Date of Award


Degree Type


Degree Name

Doctor of Philosophy


Human Ecology

Major Professor

Robert H. Kirk

Committee Members

Paula Carney, John R. Ray, C. Glennon Rowell, Susan M. Smith


HIV/ AIDS/STD is brought on by a way of life that includes sexual excess and drug abuse and the risk of contracting AIDS depends exclusively on an individual's behavior choices. Changing one's lifestyle is the most effective way of avoiding these infectious diseases. If, in fact, changing to a healthier lifestyle can help one to avoid AIDS/STD, then it becomes essential that college students develop an understanding of the interrelationship between the quality of a person's knowledge, attitudes, beliefs and behaviors and an awareness of how these qualities are interwoven into human behavior.

The purpose of this study was to assess the self-reported AIDS knowledge, attitudes, beliefs and behaviors of a sample of students attending private and state funded historically black colleges and universities. The secondary purpose of this study was to propose the development of a conceptual teaching/learning framework based on the study findings and conclusions.
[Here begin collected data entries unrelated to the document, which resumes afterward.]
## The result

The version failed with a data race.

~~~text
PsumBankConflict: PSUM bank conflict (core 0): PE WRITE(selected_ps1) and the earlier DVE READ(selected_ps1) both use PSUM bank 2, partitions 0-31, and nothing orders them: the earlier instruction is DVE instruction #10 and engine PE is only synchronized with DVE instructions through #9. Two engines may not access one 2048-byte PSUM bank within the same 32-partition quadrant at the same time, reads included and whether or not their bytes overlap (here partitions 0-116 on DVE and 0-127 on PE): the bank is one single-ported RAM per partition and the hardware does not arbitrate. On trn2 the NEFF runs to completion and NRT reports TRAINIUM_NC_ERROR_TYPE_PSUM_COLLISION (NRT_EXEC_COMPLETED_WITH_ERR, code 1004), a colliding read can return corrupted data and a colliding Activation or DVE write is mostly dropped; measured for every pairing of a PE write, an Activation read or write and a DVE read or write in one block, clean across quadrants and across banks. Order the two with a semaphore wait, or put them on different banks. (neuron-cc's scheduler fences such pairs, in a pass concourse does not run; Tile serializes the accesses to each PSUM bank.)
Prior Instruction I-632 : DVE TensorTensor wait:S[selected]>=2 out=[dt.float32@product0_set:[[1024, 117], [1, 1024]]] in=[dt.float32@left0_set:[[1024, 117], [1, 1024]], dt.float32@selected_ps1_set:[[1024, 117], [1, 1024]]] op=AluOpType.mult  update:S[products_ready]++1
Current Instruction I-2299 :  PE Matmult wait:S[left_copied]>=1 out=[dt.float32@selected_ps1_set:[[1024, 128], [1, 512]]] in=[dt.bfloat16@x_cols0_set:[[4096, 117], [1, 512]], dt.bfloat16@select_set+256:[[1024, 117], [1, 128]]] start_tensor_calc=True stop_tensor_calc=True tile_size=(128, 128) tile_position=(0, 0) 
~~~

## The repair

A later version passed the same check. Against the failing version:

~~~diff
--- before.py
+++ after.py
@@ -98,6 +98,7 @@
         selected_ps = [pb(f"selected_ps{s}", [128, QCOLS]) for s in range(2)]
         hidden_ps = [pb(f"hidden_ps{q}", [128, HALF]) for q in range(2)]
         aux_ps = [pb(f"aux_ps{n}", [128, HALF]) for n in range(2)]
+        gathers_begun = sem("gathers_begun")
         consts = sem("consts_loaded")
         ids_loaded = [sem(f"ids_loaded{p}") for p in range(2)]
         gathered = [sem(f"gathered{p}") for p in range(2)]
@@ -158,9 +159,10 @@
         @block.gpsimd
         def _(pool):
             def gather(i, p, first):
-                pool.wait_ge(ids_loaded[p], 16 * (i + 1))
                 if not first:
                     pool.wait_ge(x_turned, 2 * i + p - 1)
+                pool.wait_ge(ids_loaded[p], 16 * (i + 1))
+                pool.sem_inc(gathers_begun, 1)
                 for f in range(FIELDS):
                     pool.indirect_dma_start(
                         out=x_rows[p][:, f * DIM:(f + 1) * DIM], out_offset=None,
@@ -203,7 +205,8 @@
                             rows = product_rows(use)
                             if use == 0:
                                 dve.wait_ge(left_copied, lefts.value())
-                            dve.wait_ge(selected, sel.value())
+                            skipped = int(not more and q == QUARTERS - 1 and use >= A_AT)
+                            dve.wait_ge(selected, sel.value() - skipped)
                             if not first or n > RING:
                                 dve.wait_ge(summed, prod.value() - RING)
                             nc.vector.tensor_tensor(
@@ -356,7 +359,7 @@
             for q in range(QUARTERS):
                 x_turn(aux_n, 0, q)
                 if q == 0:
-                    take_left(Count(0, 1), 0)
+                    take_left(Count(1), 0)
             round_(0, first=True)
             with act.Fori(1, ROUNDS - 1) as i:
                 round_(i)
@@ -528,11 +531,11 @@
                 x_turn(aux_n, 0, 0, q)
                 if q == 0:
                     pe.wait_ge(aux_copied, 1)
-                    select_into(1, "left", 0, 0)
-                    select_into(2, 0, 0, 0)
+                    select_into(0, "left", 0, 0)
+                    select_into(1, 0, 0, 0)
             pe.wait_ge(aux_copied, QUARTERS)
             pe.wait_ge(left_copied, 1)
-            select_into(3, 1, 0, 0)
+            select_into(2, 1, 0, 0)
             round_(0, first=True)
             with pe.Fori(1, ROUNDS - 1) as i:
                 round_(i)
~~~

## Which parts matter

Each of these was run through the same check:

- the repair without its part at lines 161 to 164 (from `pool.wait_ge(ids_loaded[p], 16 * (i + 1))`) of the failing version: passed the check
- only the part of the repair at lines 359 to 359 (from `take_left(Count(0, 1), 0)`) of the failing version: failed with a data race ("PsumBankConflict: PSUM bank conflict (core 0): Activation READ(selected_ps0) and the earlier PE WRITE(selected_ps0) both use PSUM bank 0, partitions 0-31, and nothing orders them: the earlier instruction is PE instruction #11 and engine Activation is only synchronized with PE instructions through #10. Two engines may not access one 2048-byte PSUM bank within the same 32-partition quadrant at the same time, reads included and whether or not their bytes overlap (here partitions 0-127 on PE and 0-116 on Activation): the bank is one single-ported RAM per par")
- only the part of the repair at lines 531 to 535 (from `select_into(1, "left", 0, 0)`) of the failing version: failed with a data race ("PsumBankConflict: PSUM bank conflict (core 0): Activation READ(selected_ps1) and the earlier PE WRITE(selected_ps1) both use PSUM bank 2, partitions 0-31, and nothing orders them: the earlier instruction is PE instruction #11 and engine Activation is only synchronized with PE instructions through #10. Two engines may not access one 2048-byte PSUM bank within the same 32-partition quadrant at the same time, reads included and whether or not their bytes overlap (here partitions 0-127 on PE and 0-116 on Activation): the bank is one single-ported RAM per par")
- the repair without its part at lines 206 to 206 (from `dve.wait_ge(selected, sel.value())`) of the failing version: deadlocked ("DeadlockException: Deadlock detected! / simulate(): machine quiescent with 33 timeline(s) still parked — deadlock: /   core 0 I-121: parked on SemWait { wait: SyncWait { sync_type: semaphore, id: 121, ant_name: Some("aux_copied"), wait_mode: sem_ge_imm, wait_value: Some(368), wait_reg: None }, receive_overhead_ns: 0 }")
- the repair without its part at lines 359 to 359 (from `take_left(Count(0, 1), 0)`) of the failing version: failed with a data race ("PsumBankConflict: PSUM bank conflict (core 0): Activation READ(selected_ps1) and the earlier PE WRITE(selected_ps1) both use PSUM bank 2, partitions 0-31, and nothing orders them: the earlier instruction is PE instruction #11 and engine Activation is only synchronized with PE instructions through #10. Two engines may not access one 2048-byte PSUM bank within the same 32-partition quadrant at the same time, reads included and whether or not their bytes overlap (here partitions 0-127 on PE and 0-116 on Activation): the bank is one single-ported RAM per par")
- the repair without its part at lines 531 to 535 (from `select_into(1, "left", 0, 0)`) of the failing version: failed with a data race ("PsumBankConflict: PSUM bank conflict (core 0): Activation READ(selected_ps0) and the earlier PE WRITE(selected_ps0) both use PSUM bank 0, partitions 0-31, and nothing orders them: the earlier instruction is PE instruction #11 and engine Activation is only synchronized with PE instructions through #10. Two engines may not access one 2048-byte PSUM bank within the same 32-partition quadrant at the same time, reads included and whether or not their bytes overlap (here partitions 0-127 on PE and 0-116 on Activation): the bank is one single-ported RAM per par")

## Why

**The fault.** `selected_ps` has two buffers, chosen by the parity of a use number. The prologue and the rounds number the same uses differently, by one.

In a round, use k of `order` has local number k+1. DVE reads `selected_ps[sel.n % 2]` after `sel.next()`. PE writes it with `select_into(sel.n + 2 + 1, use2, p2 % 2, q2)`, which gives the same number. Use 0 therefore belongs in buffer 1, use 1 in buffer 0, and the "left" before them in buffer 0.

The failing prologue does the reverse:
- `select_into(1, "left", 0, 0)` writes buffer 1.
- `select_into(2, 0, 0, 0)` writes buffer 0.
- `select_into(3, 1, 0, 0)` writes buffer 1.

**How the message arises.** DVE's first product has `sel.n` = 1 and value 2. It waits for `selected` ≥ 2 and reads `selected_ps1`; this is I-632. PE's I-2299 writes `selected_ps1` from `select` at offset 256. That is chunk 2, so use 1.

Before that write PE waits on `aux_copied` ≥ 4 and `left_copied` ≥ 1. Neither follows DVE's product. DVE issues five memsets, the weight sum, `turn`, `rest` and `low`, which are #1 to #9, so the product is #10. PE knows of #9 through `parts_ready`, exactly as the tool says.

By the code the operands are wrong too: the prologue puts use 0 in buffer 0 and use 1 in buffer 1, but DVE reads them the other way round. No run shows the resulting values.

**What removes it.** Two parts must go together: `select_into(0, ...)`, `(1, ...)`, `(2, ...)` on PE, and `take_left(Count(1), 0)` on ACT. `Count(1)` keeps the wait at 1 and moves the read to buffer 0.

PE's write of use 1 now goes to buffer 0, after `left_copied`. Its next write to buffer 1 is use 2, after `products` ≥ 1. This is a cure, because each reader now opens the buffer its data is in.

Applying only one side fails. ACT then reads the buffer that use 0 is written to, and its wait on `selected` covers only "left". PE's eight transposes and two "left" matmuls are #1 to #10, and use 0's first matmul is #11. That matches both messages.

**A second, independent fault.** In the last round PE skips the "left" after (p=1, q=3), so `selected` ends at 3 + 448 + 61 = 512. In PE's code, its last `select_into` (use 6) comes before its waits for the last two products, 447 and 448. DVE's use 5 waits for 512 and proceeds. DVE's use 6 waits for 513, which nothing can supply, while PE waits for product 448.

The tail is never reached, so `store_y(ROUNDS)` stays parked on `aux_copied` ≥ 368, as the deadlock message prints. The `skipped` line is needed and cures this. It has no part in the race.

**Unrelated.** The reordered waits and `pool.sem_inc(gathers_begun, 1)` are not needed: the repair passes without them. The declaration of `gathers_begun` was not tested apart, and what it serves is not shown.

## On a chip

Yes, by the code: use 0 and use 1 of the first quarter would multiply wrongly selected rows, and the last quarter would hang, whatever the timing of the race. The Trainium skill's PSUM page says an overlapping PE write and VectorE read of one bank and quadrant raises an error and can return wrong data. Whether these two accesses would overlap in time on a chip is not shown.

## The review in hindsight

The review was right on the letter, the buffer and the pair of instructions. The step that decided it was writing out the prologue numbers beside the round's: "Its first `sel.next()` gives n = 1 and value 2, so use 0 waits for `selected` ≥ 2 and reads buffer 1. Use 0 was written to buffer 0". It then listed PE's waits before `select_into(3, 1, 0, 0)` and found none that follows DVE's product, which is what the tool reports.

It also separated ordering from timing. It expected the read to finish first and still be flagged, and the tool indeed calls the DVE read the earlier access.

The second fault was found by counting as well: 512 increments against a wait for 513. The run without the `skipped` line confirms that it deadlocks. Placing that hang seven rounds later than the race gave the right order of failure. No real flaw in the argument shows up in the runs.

The study used a self-report instrument to gather data. The instrument used was the Knowledge, Attitudes, Beliefs, and Behaviors (KABB) Survey. The instrument was used to obtain demographic and well as information regarding (1) HIV risk factors and related behaviors; (2) personal experience with HIV testing ; (3) knowledge, attitudes and beliefs; and (4) opinions regarding public policies. The instrument was selected to collect data based upon the following (1) KABB contains clear and concise questions covering HIV/ AIDS risk factors and related attitudes and beliefs among college students in the United States; (2) The instrument had already been utilized with the college population; (3) Based on a validation by field experts, the instrument demonstrated its validity and usefulness in a college setting; and (4) the survey instrument was able to identify HIV/ AIDS knowledge, attitudes and behaviors among students which would enable college health professionals to establish modules that address those behaviors. Moreover, the results may provide a basis to compare findings to earlier studies.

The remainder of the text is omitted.